Pre-built native libraries are bundled in the package. No compilation needed.

Usage

High-level API (list in, list out)

from lumina_data import LuminaBuilder, LuminaSearcher

options = {
    "index.type": "diskann",
    "index.dimension": "128",
    "distance.metric": "l2",
    "encoding.type": "rawf32",
}

# Build
n, dim = 10000, 128
vectors = [...]  # list of n*dim floats
ids = list(range(n))

builder = LuminaBuilder(options)
builder.pretrain_from_list(vectors, n, dim)
builder.insert_from_list(vectors, ids, n, dim)
builder.dump("/path/to/index.lmi")
builder.close()

# Search
searcher = LuminaSearcher(options)
searcher.open("/path/to/index.lmi")

query = [0.1, 0.2, ...]  # list of dim floats
distances, labels = searcher.search_list(query, n=1, k=10)

for i in range(len(labels)):
    print("id=%d  distance=%.4f" % (labels[i], distances[i]))

searcher.close()

Raw ctypes API (zero-copy, for performance-critical code)

import ctypes
from lumina_data import LuminaBuilder, LuminaSearcher

options = {
    "index.type": "diskann",
    "index.dimension": "128",
    "distance.metric": "l2",
    "encoding.type": "rawf32",
}

n, dim, k = 10000, 128, 10

# Build
vectors = (ctypes.c_float * (n * dim))(*data)
ids = (ctypes.c_uint64 * n)(*range(n))

with LuminaBuilder(options) as builder:
    builder.pretrain(vectors, n, dim)
    builder.insert(vectors, ids, n, dim)
    builder.dump("/path/to/index.lmi")

# Search
with LuminaSearcher(options) as searcher:
    searcher.open("/path/to/index.lmi")

    query = (ctypes.c_float * dim)(*query_data)
    distances = (ctypes.c_float * k)()
    labels = (ctypes.c_uint64 * k)()

    searcher.search(query, 1, k, distances, labels,
                    {"diskann.search.list_size": "32"})

    for i in range(k):
        print("id=%d  distance=%.4f" % (labels[i], distances[i]))

Filtered Search

# High-level
distances, labels = searcher.search_with_filter_list(
    query, n=1, k=10, filter_ids=[0, 2, 4, 6, 8])

# Raw ctypes
filter_arr = (ctypes.c_uint64 * 5)(0, 2, 4, 6, 8)
searcher.search_with_filter(
    query_arr, 1, k, filter_arr, 5, distances, labels)

Batch Queries

# High-level
all_queries = [...]  # list of n_queries * dim floats
distances, labels = searcher.search_list(all_queries, n=5, k=10)

# Raw ctypes
queries = (ctypes.c_float * (5 * dim))(*data)
distances = (ctypes.c_float * (5 * k))()
labels = (ctypes.c_uint64 * (5 * k))()
searcher.search(queries, 5, k, distances, labels)

Metadata

from lumina_data import LuminaIndexMeta

# Serialize (compatible with paimon-lumina Java and paimon-cpp)
meta = LuminaIndexMeta({
    "index.dimension": "128",
    "distance.metric": "l2",
    "index.type": "diskann",
    "encoding.type": "rawf32",
})
data = meta.serialize()       # -> bytes (JSON)

# Deserialize
meta = LuminaIndexMeta.deserialize(data)
print(meta.dim, meta.metric)  # 128, MetricType.L2

API Reference

LuminaBuilder

Method Input Description
__init__(options) dict Create builder with native Lumina options.
pretrain(vectors, n, dim) ctypes arrays Pretrain with n vectors.
insert(vectors, ids, n, dim) ctypes arrays Insert vectors with IDs.
pretrain_from_list(vectors, n, dim) Python lists High-level pretrain.
insert_from_list(vectors, ids, n, dim) Python lists High-level insert.
dump(path) str Write index to file.
close() Release native resources.
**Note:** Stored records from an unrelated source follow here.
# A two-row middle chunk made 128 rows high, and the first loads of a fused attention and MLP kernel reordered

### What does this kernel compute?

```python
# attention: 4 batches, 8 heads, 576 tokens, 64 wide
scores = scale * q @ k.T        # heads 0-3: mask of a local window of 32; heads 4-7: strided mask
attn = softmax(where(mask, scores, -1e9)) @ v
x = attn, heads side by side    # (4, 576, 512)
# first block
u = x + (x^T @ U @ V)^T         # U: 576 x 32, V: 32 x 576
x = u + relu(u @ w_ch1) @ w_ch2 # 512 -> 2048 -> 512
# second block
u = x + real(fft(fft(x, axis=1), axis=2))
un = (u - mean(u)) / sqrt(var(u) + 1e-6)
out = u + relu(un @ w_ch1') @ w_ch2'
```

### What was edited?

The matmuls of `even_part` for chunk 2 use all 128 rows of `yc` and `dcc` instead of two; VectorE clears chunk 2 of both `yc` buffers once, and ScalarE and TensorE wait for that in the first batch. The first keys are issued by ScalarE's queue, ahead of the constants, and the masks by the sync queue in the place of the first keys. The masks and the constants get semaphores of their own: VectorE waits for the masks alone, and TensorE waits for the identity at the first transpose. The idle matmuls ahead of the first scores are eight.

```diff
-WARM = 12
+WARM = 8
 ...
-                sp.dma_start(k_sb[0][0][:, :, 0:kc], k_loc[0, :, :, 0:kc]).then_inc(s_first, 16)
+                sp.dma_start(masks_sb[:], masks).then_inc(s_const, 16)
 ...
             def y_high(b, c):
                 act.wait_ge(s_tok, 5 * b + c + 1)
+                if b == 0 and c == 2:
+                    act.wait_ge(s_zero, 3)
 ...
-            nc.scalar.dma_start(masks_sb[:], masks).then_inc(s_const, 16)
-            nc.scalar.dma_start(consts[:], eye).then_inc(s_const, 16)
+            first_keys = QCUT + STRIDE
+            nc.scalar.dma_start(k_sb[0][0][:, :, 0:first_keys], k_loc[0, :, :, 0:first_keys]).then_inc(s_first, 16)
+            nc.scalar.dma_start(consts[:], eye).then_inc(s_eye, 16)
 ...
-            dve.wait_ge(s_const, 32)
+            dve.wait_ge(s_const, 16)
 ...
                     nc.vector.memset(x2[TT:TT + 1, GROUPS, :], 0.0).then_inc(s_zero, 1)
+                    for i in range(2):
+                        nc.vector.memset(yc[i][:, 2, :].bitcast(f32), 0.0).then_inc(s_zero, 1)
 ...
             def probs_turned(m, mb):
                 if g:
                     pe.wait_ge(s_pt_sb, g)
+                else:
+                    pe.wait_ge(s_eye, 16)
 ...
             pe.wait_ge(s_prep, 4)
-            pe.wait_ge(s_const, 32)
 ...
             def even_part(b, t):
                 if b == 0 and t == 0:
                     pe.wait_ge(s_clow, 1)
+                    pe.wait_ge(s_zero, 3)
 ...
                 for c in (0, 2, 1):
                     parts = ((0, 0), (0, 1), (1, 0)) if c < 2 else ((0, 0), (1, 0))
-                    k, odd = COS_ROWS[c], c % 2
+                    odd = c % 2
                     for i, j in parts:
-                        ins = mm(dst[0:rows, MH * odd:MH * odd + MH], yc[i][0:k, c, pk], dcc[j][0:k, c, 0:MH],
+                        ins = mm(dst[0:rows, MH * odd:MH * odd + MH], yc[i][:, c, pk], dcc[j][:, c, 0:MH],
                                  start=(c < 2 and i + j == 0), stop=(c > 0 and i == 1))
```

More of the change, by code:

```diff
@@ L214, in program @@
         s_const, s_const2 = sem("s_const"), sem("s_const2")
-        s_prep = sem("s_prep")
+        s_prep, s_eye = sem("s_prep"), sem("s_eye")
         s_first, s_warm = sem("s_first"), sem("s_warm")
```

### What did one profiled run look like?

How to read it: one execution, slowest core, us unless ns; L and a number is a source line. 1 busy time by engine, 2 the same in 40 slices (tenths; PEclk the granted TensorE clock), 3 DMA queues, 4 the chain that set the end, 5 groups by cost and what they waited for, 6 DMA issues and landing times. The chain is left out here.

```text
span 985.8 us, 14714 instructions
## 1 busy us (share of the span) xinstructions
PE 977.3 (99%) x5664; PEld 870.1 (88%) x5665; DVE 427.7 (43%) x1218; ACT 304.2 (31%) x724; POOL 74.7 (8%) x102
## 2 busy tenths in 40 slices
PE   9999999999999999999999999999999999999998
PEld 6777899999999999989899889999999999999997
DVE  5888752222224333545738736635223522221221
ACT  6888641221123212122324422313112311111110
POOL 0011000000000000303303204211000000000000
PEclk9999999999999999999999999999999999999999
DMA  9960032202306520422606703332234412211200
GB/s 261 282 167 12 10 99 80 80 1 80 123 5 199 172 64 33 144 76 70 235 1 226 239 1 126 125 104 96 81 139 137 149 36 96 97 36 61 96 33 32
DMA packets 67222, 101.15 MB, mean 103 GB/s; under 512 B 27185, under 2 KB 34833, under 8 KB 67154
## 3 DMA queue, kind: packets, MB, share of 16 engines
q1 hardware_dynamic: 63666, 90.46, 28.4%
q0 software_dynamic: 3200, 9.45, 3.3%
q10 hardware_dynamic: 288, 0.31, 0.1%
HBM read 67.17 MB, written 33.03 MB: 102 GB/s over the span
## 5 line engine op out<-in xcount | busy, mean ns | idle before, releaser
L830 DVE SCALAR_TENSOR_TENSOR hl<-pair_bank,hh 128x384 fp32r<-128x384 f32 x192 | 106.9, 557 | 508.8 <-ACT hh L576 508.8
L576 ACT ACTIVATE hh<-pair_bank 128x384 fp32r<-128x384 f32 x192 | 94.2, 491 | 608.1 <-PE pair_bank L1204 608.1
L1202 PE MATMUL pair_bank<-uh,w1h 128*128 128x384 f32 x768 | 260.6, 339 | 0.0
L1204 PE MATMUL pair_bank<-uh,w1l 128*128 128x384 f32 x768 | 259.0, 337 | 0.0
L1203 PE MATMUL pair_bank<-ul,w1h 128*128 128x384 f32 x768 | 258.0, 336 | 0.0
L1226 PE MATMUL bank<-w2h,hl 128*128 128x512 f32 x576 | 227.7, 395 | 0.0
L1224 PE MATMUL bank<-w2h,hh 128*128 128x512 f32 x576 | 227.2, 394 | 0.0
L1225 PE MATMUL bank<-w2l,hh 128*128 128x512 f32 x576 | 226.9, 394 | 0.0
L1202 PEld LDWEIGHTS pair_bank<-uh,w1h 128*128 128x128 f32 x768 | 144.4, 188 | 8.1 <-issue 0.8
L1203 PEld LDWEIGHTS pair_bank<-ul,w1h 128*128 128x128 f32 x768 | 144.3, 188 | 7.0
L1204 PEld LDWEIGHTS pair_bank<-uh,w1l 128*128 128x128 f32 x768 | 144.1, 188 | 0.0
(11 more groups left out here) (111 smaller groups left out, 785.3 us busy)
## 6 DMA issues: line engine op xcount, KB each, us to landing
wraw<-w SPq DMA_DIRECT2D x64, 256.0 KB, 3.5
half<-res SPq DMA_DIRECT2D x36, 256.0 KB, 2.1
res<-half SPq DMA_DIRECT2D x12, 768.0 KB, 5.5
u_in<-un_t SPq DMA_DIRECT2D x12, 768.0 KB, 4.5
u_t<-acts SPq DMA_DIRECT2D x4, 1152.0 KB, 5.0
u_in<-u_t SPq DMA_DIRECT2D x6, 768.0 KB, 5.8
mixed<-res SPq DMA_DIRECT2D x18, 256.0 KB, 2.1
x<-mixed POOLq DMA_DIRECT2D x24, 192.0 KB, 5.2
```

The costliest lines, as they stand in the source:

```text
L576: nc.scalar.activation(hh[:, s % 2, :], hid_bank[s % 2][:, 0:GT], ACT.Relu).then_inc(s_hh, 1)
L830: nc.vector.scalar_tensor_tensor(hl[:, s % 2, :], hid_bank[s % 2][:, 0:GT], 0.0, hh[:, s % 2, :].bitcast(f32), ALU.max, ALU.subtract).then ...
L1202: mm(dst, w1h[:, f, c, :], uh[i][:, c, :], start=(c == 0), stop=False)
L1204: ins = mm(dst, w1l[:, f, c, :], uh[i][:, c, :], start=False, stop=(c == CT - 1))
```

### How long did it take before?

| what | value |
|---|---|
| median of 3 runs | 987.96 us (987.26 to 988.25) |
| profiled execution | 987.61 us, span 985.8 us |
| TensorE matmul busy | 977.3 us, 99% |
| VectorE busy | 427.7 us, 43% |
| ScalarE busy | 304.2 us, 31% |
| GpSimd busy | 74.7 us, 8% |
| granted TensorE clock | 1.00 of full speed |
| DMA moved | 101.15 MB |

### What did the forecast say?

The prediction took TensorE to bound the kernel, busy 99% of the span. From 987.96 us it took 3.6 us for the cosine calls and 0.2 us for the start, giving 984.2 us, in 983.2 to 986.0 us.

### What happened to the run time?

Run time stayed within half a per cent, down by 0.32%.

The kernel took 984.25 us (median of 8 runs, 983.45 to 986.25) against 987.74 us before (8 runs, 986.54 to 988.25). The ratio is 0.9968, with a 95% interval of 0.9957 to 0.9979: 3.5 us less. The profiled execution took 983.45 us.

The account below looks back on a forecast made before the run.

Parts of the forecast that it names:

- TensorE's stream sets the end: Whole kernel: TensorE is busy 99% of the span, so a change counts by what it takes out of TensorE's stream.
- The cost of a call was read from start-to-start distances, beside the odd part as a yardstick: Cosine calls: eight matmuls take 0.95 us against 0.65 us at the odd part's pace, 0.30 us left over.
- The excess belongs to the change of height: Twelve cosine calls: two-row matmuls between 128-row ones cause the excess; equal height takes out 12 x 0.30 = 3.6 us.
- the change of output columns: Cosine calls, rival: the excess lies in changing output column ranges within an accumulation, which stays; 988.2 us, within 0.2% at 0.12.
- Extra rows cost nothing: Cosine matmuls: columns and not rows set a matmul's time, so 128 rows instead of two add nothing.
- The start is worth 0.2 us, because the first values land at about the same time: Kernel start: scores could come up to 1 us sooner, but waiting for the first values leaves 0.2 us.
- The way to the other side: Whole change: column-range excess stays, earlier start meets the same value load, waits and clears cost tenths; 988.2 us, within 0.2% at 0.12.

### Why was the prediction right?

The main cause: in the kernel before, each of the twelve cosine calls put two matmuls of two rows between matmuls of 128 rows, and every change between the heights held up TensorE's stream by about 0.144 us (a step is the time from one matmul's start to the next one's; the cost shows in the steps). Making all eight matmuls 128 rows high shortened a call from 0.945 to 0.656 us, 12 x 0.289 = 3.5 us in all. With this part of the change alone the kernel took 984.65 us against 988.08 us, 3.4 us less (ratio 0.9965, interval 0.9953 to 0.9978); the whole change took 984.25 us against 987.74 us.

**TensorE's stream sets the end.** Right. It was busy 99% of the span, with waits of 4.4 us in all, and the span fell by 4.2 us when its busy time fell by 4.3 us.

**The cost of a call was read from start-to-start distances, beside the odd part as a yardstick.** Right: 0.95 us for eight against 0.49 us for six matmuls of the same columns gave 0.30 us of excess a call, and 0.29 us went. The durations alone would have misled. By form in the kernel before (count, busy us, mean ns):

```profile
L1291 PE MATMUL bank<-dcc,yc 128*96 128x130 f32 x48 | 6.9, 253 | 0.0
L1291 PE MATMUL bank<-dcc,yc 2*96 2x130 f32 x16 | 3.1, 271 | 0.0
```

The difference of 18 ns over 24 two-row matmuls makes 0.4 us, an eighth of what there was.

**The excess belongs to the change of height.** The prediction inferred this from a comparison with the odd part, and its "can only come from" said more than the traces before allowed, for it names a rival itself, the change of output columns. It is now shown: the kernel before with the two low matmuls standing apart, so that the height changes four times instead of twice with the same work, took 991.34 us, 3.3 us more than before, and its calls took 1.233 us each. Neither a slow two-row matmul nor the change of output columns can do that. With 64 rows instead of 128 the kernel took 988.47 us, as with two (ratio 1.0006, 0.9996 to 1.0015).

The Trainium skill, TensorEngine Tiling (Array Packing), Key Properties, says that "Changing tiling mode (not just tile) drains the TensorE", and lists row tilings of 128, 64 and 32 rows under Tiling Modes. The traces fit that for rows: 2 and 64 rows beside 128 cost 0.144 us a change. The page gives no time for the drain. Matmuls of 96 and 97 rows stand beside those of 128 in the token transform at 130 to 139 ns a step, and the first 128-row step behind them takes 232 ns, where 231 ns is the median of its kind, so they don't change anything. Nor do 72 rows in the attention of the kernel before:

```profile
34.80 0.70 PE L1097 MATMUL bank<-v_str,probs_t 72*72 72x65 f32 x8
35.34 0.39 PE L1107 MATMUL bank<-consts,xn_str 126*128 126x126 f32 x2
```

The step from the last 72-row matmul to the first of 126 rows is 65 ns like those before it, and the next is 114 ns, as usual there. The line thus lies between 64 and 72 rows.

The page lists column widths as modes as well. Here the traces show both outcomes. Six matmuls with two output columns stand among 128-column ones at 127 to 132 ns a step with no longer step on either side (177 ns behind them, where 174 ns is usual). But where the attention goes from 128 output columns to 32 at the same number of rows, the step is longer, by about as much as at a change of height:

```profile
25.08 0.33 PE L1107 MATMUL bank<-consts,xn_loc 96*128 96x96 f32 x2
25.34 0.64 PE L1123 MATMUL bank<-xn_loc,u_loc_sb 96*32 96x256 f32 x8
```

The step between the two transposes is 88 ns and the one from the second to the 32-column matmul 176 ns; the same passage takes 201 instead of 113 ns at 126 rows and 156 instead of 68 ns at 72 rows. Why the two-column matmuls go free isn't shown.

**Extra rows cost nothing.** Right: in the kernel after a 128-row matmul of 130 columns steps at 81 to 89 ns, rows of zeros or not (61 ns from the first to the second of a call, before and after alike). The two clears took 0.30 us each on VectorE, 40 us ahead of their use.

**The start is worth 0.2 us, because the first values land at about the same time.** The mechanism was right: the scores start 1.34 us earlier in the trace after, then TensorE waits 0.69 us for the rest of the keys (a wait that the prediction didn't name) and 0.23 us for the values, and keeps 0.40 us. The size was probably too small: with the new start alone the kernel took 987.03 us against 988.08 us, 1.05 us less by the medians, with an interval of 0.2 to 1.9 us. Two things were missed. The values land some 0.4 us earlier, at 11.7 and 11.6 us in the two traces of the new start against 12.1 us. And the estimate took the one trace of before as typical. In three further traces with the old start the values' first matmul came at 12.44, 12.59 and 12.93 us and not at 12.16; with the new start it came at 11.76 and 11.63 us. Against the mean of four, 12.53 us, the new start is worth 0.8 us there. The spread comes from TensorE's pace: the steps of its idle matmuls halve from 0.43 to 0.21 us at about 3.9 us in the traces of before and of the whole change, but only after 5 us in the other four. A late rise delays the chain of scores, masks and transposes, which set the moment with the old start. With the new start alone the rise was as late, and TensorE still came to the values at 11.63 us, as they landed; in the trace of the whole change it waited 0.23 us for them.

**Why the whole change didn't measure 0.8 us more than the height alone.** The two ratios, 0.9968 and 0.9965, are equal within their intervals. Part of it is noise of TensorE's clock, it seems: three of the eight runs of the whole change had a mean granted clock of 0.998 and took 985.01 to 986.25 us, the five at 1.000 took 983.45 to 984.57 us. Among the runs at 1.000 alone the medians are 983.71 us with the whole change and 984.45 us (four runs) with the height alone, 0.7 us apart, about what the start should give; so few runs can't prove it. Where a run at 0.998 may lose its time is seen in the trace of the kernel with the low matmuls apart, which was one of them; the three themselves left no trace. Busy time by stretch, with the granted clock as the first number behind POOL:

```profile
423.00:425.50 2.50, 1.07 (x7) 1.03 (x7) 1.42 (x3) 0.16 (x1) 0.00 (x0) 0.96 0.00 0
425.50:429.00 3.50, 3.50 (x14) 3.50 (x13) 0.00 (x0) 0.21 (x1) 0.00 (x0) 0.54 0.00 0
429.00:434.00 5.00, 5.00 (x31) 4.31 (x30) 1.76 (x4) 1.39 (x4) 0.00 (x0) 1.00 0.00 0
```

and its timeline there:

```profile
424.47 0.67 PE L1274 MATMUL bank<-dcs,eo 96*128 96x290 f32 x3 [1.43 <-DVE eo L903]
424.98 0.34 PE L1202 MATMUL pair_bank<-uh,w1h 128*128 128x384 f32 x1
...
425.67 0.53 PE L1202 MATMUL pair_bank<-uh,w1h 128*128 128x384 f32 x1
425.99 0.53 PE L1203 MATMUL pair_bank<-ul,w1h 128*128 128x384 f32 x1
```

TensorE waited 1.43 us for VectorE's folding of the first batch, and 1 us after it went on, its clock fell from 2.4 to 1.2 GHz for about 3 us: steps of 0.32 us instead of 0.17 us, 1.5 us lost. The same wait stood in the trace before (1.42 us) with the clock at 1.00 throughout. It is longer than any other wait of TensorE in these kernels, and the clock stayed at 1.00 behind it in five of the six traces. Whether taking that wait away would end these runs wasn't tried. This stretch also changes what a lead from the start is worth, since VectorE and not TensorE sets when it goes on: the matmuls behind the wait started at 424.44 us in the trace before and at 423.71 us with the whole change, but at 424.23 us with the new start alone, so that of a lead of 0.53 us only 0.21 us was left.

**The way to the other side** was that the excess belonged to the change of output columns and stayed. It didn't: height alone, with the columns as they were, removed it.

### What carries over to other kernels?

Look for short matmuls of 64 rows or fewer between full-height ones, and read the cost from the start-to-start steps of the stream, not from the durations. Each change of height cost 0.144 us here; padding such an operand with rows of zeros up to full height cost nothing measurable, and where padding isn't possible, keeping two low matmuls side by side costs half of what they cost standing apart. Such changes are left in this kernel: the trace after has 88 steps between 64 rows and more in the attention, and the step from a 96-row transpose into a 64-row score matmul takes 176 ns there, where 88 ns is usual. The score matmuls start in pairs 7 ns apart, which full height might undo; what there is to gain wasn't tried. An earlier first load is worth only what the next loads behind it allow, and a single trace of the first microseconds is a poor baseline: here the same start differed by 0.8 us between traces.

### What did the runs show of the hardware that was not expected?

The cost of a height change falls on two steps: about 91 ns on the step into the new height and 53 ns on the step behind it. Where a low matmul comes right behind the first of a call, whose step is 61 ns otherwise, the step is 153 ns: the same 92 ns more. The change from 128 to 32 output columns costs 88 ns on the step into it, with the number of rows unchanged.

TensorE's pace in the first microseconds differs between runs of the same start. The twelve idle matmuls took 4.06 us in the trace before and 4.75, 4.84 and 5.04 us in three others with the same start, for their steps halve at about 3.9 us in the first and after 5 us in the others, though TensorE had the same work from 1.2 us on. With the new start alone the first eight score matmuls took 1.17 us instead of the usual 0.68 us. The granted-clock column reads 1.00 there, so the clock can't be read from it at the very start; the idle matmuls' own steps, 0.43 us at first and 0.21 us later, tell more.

Supports with.

LuminaSearcher

Method Input/Output Description
__init__(options) dict Create searcher.
open(path) str Load index from file.
search(q, n, k, dist, labels, opts) ctypes in/out Raw search.
search_with_filter(q, n, k, fids, fc, dist, labels, opts) ctypes in/out Raw filtered search.
search_list(q, n, k, opts) list in, list out High-level search.
search_with_filter_list(q, n, k, fids, opts) list in, list out High-level filtered search.
get_count() Number of vectors in index.
get_dimension() Vector dimension.
close() Release native resources. Supports with.

Index Options

Key Values Default
index.type bruteforce, diskann, ivf diskann
index.dimension integer 128
distance.metric l2, cosine, inner_product inner_product
encoding.type rawf32, sq8, pq pq
diskann.build.ef_construction integer 1024
diskann.build.neighbor_count integer 64
diskann.build.thread_count integer 32
diskann.search.list_size integer auto (1.5x top_k)
diskann.search.beam_width integer 4

Performance

Query latency compared to native C++ (DiskANN, 100K vectors, dim=128, top-10):

Avg Latency Throughput vs C++
C++ native 0.367 ms 2724 qps baseline
Raw ctypes 0.370 ms 2705 qps +0.8%
High-level API 0.494 ms 2024 qps +34%

Raw ctypes adds < 1% overhead. High-level API overhead comes from list -> ctypes conversion per call.

Packaging & Publishing

Build wheel

pip install wheel setuptools
python setup.py bdist_wheel

Upload to PyPI

pip install twine

# Rename for PyPI (requires manylinux tag)
cd dist
mv lumina_data-0.1.0-*.whl lumina_data-0.1.0-cp36-cp36m-manylinux1_x86_64.whl

# Upload
twine upload dist/*.whl

Install from PyPI

pip install lumina-data

Tests

python3 tests/test_lumina_index.py

License

Apache License 2.0

Project details


Download files

Download the file for your platform. If you're not sure which to choose, learn more about installing packages.

Source Distributions

No source distribution files available for this release.See tutorial on generating distribution archives.

Built Distribution

If you're not sure about the file name format, learn more about wheel file names.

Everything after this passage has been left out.